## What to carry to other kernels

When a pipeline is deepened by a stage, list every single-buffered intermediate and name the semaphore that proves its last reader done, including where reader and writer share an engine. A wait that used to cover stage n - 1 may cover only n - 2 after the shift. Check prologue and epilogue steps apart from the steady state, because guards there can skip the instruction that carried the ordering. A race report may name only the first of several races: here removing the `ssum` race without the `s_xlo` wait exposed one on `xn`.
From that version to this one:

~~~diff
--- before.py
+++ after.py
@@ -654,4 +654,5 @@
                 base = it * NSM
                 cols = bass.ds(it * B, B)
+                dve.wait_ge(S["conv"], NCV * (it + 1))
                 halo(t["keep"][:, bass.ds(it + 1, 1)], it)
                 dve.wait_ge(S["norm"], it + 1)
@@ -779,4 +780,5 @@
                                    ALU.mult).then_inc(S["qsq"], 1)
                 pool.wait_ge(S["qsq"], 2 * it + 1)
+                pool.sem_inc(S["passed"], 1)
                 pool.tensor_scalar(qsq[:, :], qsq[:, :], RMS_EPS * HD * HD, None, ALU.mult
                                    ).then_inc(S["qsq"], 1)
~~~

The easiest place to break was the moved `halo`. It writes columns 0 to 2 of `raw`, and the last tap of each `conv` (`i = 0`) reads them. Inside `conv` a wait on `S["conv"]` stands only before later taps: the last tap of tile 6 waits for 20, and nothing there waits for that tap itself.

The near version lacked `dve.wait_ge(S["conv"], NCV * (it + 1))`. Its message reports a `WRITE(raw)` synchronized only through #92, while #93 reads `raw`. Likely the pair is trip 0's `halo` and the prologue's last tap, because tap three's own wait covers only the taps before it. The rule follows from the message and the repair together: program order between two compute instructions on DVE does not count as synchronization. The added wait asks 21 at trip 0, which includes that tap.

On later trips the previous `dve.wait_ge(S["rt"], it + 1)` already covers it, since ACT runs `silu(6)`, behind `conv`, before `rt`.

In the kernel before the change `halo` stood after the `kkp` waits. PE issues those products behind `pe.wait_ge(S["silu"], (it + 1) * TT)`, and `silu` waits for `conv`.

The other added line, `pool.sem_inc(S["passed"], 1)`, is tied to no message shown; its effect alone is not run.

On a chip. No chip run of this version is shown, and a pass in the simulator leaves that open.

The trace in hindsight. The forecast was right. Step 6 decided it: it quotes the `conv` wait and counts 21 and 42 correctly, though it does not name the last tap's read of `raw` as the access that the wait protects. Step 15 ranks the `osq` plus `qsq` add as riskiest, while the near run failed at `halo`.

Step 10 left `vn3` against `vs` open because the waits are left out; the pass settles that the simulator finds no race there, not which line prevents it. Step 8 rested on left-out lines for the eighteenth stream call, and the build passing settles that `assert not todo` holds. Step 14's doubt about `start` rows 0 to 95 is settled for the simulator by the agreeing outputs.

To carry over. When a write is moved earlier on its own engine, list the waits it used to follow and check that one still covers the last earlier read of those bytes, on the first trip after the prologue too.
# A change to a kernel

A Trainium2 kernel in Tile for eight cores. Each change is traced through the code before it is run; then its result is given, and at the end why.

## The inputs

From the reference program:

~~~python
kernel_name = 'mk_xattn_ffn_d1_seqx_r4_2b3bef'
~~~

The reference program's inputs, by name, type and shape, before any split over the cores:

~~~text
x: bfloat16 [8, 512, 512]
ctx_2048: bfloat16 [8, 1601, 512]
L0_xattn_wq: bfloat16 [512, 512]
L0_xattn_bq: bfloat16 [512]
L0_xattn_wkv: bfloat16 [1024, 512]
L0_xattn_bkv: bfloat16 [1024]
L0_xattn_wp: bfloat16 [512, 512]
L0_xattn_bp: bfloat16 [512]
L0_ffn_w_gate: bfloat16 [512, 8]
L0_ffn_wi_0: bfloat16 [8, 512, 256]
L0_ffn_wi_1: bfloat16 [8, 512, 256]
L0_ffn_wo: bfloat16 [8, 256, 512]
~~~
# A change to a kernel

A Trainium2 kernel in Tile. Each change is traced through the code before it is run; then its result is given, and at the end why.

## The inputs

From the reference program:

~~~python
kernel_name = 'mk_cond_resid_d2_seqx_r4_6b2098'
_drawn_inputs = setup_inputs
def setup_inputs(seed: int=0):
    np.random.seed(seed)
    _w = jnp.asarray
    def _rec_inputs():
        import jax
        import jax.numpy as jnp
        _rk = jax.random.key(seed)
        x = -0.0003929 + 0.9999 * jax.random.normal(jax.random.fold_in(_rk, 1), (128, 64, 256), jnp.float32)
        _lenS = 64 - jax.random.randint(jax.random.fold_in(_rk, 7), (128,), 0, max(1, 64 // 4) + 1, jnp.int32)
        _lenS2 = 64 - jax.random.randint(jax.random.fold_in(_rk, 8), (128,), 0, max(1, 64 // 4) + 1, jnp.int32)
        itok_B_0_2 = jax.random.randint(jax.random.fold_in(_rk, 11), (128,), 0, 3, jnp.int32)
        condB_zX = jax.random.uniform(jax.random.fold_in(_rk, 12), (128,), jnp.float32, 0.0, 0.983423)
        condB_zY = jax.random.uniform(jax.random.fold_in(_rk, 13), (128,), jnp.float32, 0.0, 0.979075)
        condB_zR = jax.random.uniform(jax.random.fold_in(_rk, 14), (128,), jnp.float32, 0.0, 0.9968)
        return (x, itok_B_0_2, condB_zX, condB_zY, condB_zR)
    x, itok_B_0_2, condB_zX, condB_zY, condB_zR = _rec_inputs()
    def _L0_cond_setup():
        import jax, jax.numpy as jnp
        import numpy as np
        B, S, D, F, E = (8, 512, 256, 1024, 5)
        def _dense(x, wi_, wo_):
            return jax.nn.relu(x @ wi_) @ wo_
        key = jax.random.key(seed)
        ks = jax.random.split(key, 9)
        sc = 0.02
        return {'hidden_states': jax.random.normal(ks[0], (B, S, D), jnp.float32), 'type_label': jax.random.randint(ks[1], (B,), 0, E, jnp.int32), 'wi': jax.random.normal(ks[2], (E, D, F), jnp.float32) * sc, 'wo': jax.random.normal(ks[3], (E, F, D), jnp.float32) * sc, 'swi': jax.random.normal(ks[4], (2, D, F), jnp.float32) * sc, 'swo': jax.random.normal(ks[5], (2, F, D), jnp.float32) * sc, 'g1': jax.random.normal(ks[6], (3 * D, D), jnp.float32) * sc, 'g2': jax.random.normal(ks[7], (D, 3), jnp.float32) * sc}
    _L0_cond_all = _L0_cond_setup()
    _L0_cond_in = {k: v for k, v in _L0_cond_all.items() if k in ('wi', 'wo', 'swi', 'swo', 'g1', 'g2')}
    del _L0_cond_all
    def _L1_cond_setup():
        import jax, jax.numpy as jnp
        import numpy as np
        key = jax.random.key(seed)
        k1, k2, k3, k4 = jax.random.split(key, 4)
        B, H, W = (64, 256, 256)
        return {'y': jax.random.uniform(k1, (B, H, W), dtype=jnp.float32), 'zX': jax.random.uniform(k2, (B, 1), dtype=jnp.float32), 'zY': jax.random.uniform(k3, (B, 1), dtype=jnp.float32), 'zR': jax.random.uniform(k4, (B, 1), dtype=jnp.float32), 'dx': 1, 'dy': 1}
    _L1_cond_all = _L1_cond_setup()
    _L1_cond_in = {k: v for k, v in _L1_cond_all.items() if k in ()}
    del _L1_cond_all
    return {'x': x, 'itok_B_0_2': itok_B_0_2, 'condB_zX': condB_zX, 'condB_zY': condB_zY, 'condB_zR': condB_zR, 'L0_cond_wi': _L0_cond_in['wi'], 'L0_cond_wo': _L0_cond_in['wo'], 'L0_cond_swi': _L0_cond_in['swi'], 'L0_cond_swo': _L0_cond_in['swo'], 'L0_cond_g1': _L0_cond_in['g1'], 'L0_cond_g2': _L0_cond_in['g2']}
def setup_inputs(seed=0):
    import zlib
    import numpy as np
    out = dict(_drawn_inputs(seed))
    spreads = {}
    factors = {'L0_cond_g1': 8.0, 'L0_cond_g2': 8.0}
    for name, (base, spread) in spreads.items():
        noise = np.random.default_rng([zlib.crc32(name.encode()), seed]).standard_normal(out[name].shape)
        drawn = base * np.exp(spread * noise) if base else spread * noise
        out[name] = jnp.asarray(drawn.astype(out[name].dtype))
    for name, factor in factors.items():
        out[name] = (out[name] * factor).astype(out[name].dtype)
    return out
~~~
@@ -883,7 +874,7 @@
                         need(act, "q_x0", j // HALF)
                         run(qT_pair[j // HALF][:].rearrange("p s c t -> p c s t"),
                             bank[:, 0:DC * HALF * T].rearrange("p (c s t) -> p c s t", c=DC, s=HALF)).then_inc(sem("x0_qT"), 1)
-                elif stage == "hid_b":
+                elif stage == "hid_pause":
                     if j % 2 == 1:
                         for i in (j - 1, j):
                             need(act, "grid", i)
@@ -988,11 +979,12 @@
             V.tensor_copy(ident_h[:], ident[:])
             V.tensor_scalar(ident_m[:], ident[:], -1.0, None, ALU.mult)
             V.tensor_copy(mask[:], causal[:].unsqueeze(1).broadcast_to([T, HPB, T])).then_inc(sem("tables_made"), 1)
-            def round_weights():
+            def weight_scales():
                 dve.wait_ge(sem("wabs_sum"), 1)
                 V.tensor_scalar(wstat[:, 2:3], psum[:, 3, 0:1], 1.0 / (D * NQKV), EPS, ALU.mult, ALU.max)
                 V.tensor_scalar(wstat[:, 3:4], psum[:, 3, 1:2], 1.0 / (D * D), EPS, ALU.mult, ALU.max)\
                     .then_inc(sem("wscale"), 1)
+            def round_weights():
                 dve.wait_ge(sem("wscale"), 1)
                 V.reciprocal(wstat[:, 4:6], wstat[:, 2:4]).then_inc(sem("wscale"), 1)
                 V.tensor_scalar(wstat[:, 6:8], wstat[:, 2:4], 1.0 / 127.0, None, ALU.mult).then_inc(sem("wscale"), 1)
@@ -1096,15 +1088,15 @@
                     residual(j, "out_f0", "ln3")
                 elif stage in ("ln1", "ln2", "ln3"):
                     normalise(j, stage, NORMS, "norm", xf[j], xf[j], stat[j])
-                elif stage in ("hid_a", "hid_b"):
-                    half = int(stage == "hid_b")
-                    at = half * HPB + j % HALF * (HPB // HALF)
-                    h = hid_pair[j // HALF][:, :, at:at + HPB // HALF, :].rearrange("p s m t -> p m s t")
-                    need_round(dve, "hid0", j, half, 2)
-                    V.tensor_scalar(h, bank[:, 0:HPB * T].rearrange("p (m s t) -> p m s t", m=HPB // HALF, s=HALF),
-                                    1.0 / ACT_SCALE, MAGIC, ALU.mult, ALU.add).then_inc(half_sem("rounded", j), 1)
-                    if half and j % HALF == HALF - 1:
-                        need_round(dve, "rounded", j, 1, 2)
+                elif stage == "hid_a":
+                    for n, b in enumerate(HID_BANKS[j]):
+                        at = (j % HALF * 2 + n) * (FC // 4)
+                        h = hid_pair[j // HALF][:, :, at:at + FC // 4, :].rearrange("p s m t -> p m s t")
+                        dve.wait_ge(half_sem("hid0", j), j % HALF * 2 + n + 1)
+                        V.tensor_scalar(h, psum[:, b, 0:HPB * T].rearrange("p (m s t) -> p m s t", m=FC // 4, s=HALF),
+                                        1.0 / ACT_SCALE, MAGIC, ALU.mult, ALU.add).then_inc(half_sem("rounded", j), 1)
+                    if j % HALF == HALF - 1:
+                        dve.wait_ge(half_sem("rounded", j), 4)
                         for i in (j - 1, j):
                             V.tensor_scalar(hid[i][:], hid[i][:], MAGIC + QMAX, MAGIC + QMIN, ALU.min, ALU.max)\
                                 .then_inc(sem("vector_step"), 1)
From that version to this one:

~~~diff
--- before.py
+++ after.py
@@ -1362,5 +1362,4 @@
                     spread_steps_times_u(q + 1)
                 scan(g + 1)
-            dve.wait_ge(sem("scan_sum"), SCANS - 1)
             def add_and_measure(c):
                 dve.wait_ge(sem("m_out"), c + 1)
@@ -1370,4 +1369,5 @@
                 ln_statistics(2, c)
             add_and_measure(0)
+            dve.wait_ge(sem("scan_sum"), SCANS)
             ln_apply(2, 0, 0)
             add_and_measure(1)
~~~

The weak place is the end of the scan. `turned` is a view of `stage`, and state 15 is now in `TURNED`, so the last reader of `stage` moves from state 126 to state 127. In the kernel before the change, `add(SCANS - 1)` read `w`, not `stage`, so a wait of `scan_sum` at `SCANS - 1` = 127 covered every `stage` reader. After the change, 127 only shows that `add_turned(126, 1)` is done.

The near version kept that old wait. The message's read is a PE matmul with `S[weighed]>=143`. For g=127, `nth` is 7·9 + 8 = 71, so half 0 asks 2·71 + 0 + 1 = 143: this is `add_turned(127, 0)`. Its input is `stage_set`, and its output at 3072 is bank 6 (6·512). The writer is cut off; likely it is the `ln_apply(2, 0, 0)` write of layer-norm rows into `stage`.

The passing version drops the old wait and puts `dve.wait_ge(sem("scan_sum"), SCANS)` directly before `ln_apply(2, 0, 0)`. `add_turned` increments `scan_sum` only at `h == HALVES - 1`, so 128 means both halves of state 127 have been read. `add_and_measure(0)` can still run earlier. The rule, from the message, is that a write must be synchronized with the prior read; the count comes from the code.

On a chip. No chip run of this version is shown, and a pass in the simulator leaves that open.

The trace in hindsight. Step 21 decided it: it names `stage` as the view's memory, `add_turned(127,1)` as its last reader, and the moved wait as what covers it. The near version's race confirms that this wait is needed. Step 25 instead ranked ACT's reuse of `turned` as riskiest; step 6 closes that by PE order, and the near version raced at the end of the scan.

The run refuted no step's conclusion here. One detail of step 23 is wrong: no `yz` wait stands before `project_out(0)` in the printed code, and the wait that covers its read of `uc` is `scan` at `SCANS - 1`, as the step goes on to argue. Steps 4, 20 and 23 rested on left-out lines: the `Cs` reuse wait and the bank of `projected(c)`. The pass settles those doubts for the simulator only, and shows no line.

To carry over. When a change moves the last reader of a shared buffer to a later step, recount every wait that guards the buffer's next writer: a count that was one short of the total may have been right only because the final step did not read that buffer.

WORK TO BE COMPLETED: Scan the material above. Copy each line that holds the word "mult".

TASK OUTPUT:
                                    ALU.mult).then_inc(S["qsq"], 1)
                 pool.tensor_scalar(qsq[:, :], qsq[:, :], RMS_EPS * HD * HD, None, ALU.mult
             V.tensor_scalar(ident_m[:], ident[:], -1.0, None, ALU.mult)
                 V.tensor_scalar(wstat[:, 2:3], psum[:, 3, 0:1], 1.0 / (D * NQKV), EPS, ALU.mult, ALU.max)
                 V.tensor_scalar(wstat[:, 3:4], psum[:, 3, 1:2], 1.0 / (D * D), EPS, ALU.mult, ALU.max)\
                 V.tensor_scalar(wstat[:, 6:8], wstat[:, 2:4], 1.0 / 127.0, None, ALU.mult).then_inc(sem("wscale"), 1)
-                                    1.0 / ACT_SCALE, MAGIC, ALU.mult, ALU.add).then_inc(half_sem("rounded", j), 1)
+                                        1.0 / ACT_SCALE, MAGIC, ALU.mult, ALU.add).then_inc(half_sem("rounded", j), 1)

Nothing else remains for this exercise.